Anyway, I do wonder what speed debris might have after it drops out of a warp bubble. I image it must be less than c, but could be anything between 0 and c, and so even "drifting" in space, it would keep going at that speed, which could be close to c. It, too, violates the laws of conservation of energy quite badly if it maintains such high velocities once it drops out of warp, but we're well beyond normal physics already having anything travel faster than c. I assume, therefore, despite the enormous quantities of energy employed to do most of this stuff, it's more a trick and doesn't take the near infinite energy to accelerate on object with rest mass to c, but far less. And as such, I'd expect any debris to end up with far less energy than a chunk of hull traveling near c (so it would be much less than c, probably). To travel 1/16th parsec in 6 years, that's 0.2 light years in 6 years, or about 1/30th C, unless I'm mistaken. 0.034c is a respectable speed for debris and still not too wild it would have more energy than I think might be reasonable.
Since warp speed is thought to work by "sidestepping" the laws of physics and not actually travelling FTL by using momentum at all, I think any matter exiting the warp bubble would simply revert to its prewarp speed, be it 0.034c or whatever.
However, in the case of Bread And Circuses that would mean that the SS Beagle would have to be travelling AWAY from the Roman planet instead of towards it. Bear in mind that the vessel parked in orbit after taking damage from meteors and went ashore in search of iridium ore for repairs, so it was not travelling at FTL speeds.
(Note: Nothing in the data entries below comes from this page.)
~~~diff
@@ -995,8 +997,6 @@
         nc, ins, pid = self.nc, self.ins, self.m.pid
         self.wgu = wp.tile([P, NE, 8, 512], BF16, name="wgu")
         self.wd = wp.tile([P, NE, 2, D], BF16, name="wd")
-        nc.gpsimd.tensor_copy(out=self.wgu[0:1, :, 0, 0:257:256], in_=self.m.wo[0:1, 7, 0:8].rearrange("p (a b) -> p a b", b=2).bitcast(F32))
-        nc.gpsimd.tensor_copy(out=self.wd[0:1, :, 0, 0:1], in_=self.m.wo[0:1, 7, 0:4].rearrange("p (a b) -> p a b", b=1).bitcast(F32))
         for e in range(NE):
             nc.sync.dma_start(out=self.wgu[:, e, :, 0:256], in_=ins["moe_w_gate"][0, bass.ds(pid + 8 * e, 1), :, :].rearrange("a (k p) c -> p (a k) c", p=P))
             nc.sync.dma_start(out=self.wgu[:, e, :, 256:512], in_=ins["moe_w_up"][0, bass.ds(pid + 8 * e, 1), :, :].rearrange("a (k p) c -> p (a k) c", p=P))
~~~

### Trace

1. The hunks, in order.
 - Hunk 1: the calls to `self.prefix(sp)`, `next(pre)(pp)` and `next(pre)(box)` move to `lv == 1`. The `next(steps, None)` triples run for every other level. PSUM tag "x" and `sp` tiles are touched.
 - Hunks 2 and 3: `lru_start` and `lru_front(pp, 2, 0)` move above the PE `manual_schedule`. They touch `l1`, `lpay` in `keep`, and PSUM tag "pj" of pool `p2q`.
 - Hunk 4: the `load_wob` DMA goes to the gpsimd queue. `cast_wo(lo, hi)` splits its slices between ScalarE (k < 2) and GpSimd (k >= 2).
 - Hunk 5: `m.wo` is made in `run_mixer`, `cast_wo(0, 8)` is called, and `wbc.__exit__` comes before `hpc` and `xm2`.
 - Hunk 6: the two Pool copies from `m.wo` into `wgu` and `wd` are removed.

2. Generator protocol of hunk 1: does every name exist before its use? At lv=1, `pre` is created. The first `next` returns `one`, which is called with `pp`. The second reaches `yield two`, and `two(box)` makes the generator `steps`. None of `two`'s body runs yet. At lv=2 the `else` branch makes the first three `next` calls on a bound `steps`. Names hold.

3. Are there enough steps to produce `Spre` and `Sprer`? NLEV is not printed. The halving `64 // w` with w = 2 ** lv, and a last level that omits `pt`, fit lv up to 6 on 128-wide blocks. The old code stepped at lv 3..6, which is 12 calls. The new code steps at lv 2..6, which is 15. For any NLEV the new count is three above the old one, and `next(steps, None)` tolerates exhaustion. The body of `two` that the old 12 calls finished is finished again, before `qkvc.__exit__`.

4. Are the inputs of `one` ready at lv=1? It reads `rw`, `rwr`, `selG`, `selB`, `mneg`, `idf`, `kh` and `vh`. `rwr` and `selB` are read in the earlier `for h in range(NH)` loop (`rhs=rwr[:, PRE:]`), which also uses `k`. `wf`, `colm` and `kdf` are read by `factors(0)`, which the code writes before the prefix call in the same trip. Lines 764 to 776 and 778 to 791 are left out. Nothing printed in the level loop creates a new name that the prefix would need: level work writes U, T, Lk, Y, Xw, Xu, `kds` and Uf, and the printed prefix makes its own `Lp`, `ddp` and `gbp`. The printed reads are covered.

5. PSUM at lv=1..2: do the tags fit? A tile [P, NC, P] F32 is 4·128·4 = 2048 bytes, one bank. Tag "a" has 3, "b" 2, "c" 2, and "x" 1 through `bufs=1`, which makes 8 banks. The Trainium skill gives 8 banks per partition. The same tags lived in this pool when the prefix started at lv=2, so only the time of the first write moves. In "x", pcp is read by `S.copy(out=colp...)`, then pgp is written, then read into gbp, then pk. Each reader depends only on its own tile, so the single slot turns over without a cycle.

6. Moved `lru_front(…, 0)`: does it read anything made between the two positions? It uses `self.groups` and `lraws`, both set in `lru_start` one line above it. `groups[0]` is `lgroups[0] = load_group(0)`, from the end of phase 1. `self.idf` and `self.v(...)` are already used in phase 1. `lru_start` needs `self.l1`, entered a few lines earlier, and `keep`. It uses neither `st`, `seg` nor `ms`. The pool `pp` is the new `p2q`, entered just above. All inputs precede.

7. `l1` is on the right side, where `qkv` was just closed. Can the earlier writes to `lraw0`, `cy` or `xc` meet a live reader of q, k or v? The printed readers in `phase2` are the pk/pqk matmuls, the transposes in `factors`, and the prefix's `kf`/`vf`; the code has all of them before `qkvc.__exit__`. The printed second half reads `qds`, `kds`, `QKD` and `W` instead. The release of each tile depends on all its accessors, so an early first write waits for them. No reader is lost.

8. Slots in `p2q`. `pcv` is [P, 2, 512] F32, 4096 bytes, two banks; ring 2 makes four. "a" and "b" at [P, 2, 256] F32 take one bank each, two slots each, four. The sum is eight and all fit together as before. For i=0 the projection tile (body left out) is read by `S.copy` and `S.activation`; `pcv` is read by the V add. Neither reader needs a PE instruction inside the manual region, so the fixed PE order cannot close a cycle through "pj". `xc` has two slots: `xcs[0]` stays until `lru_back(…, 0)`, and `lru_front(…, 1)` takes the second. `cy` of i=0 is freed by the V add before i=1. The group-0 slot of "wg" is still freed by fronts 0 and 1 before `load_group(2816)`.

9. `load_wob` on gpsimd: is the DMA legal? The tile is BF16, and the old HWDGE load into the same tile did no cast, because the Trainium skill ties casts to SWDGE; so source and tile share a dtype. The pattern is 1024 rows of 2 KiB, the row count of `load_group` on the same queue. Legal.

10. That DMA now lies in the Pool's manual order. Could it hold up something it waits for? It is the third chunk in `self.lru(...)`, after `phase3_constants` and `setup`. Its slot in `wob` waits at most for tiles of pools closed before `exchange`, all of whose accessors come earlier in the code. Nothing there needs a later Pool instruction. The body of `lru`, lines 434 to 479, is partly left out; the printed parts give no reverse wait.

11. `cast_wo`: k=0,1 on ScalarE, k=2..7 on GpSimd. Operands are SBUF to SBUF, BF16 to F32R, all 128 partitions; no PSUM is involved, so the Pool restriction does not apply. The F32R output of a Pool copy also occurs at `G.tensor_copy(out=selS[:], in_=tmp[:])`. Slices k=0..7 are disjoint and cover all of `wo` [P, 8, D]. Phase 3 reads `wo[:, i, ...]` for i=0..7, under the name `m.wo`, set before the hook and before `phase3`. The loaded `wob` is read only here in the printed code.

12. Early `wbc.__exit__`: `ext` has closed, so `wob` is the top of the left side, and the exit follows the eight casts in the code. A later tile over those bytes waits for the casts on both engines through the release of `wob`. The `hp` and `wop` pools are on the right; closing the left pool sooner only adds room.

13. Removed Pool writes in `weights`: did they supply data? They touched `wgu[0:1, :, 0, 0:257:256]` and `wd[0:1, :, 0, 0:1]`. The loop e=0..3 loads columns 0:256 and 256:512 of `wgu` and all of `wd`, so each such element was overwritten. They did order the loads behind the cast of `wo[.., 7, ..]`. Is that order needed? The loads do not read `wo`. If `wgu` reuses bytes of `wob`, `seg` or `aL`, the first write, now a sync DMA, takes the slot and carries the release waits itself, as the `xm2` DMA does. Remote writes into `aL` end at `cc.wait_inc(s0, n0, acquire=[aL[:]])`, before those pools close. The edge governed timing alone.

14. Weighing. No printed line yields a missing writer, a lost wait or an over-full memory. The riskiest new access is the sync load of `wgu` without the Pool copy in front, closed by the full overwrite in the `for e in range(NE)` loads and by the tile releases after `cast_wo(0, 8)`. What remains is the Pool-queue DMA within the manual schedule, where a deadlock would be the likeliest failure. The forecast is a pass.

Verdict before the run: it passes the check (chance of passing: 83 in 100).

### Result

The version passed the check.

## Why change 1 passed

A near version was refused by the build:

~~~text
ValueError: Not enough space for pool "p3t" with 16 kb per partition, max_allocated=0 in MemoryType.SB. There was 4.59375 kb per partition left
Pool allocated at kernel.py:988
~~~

I guess we could fabricate a reason why (such as the abandoned, meteor-damaged ship's engines malfunctioning and heading off into deep space before breaking apart) but we don't like to insert explanations that were not in the original script writers' minds, do we? :devil::devil::devil:
 
You say now that you find TOS to be inconsistent, but your criticism in the reviews was limited to how the episodes differed from the WF^3 system, rather than how they differed from each other. I don't disagree that TOS requires a little work to make it fit in with how speed and distance is dealt with in later incarnations of the series, but TOS within itself depicts a wide ranging space faring society, that travels FAR across the known galaxy.
I'd have to reread any particular review of mine to know exactly what I was thinking at that moment, but in general my belief is TOS is supposed to, and does, conform to the cube of the warp factor in many areas, but clearly it does not in many others and is therefore inconsistent. My problem with it, therefore, is the lack of consistency, and not just because it is inconsistent with the cube formula. I would expect it to conform to that, but I'd have no problem if, despite what some said about the cube formula, I discovered it consistently conformed to your 5th power formula instead. I have no special love for the cube formula – if anything, those factors are usually too slow to get to where they go in the time they say. And the 4th power I assume for TNG also works in many TNG and beyond episodes, but not in many others. Consistency, whatever the benchmark, is the goal.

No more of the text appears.